Is 'const' double copying + comparison safe?

Question

I've noticed there's a lot of discussion on the topic of floating-point computation errors which require you to use more complex comparison than ==. However, all those articles seem to be assuming the value is manipulated (or double-calculated) somehow, while I didn't see an example covering a very simple constant copying.

Please consider the following:

const double magical_value = -10;

class Test
{
    double _val;

public:
    Test()
        : _val(magical_value)
    {
    }

    bool is_special()
    {
        return _val == magical_value;
    }
};

As far as I understand this, magical_value should be set at compile time, so that all rounding occurs at that point.
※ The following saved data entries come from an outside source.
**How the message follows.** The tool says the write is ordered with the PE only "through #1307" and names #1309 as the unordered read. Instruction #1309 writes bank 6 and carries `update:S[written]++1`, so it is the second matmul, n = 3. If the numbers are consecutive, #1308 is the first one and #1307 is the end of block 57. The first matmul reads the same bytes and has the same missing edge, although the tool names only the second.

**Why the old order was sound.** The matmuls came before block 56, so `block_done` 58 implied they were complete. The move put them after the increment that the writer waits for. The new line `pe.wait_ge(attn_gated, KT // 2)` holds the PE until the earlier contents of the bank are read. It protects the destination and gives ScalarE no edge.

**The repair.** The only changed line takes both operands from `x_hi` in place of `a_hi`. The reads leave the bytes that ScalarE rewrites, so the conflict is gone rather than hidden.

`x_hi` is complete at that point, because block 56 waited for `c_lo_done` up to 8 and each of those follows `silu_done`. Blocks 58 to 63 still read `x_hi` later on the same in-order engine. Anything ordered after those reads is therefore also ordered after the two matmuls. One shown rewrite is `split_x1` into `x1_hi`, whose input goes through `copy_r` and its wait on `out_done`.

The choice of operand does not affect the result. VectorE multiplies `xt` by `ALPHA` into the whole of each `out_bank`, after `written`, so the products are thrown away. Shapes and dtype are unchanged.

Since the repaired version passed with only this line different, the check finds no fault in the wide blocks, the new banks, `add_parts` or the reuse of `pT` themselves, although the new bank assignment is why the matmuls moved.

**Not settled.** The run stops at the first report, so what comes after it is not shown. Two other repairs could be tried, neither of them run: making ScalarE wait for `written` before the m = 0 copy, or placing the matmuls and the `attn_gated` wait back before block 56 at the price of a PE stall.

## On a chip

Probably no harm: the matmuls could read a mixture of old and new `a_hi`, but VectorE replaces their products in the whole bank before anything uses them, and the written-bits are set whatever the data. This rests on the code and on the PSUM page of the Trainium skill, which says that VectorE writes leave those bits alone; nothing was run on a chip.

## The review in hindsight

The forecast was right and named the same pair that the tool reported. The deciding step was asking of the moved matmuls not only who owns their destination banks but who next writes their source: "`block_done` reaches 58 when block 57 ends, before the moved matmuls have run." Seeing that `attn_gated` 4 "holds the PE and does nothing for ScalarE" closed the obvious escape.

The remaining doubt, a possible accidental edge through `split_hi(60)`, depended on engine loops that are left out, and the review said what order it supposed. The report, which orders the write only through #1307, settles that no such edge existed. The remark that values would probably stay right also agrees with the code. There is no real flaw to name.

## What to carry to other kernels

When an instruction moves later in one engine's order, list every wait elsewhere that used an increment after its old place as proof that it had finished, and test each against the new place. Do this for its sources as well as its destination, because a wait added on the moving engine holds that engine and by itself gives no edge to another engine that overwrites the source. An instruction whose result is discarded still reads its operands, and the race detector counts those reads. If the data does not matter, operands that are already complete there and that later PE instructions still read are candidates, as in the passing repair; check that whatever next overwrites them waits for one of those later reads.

Afterwards, the value should just be copied to the class, and compared with the original one. Is such a comparison guaranteed to be safe? Or can either copying or comparing introduce errors here?

Please do not suggest alternative comparison or magical value use methods, that's another topic. I'm just curious about this assumption.

Edit: just to note, I am a little afraid that on some architectures, the optimizations could result in copying the value to a differently-sized floating-point registers, thus introducing differences in the exact values. Is there a risk of something like that?

Answer 1

Is such a comparison guaranteed to be safe? Or can either copying or comparing introduce errors here?

Yes, safe (this is a requirement of the copy operation as implied by =). There are no conversions/promotions that you need to worry about as long as the source and destination types are same.

However, note that magical_value may not contain 10 exactly but an approximation. This approximation will get copied over to _val.

Given the const qualifier, chances are that magical_value will probably be optimized away (should you turn on optimizations) or used as-is (i.e. no memory will probably be used up).

Answer 2

Apart from possibly different-sized registers, you have denormalized floating point (cq flush-to-zero) to worry about (see Why does changing 0.1f to 0 slow down performance by 10x?)

Just to give an idea of the weirdness this could lead to, try this bit of code:

float       a = 0.000000000000000000000000000000000000000047683384;
const float b = 0.000000000000000000000000000000000000000047683384;
float aa = a, bb = b;

#define SUPPORT_DENORMALIZATION ({volatile double t=DBL_MIN/2.0;t!=0.0;})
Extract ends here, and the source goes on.